En matière de salaire, vous ne pouvez verser moins que le Smic ramené à la durée du travail (le montant du Smic est actuellement égal à 8,27 euros de l’heure). Mais la plupart des conventions collectives prévoient un salaire minimal supérieur au Smic, déterminé à partir du coefficient du salarié. Il est donc primordial de bien fixer la qualification du salarié, celle-ci déterminera le salaire minimal qui lui est dû.
Vous devrez acquitter les charges sociales afférentes au salaire versé auprès de l’Urssaf, de l’Assedic et des organismes de retraite complémentaire.
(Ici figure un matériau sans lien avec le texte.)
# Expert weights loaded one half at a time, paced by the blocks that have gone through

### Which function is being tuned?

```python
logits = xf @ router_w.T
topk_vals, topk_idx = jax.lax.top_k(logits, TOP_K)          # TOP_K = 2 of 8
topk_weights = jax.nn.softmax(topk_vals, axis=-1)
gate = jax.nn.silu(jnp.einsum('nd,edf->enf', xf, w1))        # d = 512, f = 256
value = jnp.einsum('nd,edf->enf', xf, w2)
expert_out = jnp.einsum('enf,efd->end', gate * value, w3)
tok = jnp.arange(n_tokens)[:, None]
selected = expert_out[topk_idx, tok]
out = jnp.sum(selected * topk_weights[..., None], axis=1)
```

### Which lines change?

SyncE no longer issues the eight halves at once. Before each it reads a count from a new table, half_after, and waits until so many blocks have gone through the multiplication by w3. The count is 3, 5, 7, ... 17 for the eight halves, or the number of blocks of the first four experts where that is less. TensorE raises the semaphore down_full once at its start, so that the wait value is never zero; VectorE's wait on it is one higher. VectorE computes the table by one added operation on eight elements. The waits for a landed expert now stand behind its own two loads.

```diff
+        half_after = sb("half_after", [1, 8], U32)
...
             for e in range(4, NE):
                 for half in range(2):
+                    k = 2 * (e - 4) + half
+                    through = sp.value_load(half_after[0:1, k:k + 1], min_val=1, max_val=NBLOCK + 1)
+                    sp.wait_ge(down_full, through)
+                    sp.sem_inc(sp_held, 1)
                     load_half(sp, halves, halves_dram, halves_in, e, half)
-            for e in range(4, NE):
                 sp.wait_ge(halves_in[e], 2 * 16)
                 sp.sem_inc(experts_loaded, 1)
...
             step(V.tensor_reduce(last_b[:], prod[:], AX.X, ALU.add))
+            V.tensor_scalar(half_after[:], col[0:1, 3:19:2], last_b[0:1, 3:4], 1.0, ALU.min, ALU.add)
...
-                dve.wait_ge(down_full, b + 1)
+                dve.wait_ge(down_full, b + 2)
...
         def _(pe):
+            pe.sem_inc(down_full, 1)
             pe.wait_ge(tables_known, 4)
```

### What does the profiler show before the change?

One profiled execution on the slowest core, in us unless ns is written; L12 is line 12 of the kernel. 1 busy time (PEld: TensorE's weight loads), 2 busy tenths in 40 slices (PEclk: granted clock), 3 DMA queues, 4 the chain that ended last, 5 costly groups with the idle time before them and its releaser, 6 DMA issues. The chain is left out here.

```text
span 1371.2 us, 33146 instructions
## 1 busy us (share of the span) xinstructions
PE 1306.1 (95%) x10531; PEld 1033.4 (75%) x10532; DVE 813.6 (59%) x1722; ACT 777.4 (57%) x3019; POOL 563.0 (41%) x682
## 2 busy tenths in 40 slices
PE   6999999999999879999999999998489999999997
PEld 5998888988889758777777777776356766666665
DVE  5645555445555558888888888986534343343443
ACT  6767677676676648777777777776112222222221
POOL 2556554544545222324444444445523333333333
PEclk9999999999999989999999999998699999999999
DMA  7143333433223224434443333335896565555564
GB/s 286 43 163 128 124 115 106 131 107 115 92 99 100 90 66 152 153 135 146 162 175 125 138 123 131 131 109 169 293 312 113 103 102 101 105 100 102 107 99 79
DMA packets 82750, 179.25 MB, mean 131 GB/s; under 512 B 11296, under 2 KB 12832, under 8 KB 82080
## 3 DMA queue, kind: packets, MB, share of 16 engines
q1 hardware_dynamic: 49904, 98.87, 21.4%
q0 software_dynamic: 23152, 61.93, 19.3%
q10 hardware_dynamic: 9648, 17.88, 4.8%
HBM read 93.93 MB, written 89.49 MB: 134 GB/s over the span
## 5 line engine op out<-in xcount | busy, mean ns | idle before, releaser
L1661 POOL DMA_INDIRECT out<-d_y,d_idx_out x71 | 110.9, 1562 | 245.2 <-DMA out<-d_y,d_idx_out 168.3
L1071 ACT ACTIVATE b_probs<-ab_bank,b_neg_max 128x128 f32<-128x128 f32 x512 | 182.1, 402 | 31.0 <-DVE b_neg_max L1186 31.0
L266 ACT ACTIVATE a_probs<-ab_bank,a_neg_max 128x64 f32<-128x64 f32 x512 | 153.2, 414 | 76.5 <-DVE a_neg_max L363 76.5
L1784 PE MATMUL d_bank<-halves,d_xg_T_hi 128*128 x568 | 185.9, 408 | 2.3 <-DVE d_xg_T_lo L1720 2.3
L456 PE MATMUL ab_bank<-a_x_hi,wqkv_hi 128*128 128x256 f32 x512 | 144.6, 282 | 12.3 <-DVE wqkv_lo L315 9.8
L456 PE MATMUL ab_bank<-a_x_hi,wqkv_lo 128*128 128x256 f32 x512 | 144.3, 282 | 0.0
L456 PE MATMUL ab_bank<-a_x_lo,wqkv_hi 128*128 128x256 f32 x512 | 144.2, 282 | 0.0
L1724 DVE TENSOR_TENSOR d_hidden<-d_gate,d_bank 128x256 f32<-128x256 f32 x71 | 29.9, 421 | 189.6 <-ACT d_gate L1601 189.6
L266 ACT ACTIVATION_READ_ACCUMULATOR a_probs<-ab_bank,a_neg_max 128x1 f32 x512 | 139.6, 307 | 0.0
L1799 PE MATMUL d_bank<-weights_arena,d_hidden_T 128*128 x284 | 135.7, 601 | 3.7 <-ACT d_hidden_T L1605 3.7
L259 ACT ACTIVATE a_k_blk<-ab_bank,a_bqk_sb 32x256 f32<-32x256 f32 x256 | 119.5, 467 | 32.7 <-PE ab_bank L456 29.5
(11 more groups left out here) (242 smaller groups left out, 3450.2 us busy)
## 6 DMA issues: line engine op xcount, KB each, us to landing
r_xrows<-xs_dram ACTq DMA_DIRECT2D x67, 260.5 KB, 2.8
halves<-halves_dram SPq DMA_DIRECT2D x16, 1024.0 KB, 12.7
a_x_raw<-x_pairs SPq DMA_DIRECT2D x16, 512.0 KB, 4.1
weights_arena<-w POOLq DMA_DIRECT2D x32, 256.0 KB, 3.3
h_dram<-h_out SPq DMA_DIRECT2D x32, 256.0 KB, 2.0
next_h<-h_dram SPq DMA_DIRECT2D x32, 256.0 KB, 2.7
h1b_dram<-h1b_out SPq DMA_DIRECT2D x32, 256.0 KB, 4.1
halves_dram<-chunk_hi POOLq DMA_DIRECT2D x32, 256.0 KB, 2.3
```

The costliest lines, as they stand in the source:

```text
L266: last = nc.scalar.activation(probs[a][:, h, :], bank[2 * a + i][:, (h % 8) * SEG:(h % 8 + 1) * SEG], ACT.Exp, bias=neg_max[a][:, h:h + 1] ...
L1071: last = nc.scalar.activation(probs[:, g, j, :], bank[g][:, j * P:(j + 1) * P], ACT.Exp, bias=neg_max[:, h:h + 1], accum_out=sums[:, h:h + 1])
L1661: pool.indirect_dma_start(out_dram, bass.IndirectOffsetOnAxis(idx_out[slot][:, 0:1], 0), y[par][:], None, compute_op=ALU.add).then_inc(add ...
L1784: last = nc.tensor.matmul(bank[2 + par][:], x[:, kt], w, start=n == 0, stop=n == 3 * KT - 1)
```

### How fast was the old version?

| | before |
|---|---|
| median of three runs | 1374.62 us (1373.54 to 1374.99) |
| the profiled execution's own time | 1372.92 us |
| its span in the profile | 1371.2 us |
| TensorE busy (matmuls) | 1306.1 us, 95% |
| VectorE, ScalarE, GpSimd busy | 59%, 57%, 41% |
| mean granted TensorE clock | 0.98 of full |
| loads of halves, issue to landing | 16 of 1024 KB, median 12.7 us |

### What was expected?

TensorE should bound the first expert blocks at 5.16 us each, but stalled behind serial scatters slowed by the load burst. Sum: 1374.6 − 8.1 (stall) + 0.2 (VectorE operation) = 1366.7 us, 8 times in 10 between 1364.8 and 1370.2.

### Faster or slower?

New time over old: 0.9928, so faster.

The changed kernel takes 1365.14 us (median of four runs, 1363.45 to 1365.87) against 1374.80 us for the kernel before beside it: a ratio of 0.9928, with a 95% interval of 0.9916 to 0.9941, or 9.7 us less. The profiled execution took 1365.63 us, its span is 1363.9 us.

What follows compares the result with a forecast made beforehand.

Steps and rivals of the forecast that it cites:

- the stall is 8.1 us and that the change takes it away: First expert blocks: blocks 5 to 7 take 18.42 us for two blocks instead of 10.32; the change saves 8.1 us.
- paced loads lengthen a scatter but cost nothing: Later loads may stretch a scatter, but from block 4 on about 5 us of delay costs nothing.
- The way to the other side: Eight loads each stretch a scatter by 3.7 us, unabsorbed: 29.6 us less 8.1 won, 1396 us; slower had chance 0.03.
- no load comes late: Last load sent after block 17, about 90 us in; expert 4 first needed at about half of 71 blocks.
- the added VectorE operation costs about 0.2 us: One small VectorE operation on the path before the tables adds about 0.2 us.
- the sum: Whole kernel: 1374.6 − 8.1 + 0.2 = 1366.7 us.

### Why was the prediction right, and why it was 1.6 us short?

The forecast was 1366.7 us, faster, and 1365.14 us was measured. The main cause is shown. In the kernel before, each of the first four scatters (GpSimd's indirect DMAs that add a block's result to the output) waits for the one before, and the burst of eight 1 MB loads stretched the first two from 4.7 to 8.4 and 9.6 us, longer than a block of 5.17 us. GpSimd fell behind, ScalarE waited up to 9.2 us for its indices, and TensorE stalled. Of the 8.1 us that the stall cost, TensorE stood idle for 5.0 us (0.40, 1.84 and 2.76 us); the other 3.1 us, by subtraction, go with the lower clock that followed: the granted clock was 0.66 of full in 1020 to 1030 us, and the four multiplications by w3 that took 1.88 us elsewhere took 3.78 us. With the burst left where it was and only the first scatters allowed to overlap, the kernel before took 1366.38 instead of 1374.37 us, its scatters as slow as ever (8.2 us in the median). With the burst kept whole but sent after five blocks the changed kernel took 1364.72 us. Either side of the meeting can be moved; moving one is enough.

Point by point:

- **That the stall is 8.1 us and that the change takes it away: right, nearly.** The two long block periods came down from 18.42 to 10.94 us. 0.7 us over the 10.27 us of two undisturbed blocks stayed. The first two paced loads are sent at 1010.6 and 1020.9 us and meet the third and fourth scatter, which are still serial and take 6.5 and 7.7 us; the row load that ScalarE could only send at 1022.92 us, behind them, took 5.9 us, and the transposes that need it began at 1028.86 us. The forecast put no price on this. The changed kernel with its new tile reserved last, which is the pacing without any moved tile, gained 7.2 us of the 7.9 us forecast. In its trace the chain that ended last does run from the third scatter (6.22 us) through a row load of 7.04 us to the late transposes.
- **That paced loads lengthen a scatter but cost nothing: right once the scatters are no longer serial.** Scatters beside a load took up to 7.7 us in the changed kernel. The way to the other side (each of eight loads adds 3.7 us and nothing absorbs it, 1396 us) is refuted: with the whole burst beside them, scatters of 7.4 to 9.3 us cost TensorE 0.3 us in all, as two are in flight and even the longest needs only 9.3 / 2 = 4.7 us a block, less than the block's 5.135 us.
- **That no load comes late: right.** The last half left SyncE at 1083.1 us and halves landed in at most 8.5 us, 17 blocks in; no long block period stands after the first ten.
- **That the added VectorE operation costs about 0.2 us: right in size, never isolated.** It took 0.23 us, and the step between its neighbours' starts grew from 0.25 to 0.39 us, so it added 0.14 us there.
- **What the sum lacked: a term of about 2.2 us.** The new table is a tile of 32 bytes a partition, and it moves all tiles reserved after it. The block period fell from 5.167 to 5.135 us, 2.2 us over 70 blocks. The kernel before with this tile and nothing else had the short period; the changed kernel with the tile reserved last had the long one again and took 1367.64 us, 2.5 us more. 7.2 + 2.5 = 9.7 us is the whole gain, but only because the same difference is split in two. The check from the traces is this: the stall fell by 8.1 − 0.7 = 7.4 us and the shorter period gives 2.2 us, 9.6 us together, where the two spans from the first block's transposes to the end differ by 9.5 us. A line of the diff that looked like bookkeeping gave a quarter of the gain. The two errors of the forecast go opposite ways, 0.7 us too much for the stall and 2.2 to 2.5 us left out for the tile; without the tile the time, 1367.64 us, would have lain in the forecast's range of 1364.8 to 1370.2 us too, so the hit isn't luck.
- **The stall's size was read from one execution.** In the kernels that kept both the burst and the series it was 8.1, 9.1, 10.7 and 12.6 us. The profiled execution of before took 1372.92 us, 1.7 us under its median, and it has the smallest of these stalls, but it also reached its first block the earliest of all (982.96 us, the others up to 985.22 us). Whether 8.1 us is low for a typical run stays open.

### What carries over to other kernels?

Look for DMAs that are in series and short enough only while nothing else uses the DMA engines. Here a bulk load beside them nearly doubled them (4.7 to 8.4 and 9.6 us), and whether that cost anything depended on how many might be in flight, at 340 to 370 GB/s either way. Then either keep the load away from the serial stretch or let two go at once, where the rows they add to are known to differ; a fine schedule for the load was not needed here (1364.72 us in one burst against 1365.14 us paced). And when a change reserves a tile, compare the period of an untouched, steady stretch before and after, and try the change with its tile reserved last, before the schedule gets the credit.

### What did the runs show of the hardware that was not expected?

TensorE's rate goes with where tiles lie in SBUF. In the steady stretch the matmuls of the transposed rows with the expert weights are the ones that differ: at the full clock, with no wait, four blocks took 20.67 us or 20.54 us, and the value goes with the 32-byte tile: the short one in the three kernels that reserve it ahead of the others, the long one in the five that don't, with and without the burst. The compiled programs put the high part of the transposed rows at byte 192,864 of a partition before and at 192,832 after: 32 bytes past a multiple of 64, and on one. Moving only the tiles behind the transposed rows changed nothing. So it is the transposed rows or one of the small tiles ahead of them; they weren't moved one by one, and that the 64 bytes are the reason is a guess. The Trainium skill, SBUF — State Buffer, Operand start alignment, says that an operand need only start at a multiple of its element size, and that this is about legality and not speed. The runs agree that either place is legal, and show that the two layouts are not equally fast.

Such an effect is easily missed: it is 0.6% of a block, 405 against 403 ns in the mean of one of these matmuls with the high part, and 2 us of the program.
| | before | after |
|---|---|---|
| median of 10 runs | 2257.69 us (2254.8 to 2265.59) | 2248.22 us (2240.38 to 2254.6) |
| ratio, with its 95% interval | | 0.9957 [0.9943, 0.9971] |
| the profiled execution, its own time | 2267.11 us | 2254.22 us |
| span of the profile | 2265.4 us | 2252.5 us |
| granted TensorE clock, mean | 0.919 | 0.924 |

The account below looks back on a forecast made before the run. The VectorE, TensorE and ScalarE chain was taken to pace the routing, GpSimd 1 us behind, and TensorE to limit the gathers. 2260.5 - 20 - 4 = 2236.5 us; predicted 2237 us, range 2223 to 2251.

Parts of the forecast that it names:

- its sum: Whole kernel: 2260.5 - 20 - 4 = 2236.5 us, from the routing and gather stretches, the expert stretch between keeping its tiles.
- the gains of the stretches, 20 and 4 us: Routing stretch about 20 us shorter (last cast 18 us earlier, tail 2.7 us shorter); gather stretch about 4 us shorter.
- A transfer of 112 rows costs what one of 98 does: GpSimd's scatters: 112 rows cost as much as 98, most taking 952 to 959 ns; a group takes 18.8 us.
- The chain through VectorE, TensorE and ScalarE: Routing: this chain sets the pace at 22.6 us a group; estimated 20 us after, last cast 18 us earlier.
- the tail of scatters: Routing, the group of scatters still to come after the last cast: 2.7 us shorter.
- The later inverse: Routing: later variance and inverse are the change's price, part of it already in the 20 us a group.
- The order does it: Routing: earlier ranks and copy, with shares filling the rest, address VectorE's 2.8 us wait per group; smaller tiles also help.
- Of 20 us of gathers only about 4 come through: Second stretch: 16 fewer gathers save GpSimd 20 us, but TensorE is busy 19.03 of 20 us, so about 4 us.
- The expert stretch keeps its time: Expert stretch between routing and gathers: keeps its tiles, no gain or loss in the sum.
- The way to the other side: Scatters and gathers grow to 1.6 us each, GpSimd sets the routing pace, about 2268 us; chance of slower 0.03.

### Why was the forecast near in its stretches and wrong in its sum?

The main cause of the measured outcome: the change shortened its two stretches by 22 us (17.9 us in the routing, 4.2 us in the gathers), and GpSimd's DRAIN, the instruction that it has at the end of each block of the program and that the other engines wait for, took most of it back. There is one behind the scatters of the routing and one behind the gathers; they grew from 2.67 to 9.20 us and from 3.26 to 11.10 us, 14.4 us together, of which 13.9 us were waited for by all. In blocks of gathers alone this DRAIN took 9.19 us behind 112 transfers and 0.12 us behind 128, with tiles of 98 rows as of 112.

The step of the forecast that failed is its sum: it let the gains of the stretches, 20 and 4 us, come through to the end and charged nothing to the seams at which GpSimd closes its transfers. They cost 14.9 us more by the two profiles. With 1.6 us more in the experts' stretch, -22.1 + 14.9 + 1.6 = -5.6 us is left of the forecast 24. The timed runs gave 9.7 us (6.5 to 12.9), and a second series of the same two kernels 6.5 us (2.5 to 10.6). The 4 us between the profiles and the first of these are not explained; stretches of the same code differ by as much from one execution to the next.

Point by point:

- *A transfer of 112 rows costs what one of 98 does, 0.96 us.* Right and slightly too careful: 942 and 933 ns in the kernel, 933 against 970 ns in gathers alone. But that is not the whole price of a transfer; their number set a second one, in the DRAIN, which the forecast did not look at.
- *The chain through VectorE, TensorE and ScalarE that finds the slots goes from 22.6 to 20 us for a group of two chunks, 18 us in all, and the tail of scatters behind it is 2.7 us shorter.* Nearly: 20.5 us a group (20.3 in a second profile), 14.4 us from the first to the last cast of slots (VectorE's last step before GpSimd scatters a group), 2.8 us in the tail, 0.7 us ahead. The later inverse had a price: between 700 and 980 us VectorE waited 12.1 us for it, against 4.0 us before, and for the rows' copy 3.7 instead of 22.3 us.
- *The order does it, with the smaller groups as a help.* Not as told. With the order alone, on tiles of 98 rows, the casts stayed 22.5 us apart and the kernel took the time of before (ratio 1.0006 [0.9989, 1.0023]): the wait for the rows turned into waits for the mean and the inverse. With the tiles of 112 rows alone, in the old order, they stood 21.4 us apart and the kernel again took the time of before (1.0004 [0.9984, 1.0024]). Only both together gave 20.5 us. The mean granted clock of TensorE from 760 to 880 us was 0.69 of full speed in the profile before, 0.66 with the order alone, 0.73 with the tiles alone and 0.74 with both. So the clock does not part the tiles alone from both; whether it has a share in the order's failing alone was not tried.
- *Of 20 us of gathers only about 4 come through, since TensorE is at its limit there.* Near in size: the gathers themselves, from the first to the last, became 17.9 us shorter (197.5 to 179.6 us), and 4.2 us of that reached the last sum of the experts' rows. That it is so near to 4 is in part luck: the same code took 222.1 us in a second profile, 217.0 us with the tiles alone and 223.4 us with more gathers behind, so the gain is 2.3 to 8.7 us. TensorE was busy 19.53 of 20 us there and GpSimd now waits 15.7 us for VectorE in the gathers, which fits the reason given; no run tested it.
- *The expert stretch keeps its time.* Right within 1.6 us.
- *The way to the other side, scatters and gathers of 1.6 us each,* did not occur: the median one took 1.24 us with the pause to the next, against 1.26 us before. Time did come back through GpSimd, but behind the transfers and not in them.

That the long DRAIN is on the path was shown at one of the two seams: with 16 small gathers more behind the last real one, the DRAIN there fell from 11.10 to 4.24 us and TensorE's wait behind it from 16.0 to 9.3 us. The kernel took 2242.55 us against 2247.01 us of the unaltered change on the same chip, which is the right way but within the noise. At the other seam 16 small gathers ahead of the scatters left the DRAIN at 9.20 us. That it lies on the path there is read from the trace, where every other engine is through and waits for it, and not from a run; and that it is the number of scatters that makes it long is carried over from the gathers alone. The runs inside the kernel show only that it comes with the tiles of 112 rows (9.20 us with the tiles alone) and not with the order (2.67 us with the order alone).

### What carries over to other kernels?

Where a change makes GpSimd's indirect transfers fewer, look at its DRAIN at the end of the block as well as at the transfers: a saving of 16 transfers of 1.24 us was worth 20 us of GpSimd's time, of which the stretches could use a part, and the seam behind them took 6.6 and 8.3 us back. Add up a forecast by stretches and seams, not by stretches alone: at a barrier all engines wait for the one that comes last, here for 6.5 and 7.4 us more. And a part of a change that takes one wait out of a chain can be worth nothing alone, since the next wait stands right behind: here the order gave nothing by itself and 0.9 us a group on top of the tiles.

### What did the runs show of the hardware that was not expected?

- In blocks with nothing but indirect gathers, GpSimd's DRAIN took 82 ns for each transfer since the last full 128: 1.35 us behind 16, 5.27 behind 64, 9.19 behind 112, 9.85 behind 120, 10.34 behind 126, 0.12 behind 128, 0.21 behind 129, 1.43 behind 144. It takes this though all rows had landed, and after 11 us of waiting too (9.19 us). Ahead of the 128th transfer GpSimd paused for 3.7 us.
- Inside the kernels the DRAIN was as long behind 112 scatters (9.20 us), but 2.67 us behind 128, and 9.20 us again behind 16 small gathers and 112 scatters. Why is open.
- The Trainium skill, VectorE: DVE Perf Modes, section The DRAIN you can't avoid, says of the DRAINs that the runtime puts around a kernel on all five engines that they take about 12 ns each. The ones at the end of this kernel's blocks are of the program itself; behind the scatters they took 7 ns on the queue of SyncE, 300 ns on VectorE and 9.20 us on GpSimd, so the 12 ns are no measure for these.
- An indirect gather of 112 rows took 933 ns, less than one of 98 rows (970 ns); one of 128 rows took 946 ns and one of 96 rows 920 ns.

Le Code du travail oblige tout employeur à respecter des formalités. Voici les principales :
la déclaration d’embauche : toute embauche ne peut valablement intervenir qu’après une déclaration nominative effectuée par l’employeur auprès de l’organisme de Sécurité sociale dont il dépend (art. L. 320) ;
la déclaration à l’inspection du travail : l’entreprise embauchant pour la première fois doit faire une déclaration préalable à l’inspection du travail (art. L. 620-1) ;
l’affiliation à la caisse de retraite et de prévoyance : il faut inscrire le nouvel employé auprès de la caisse de retraite dont il relève ainsi qu’à un organisme de prévoyance s’il y a lieu ;
la visite médicale d’embauche : tout salarié nouvellement embauché doit passer une visite médicale avant l’embauche ou, au plus tard, avant l’expiration de la période d’essai (art. R. 241-48).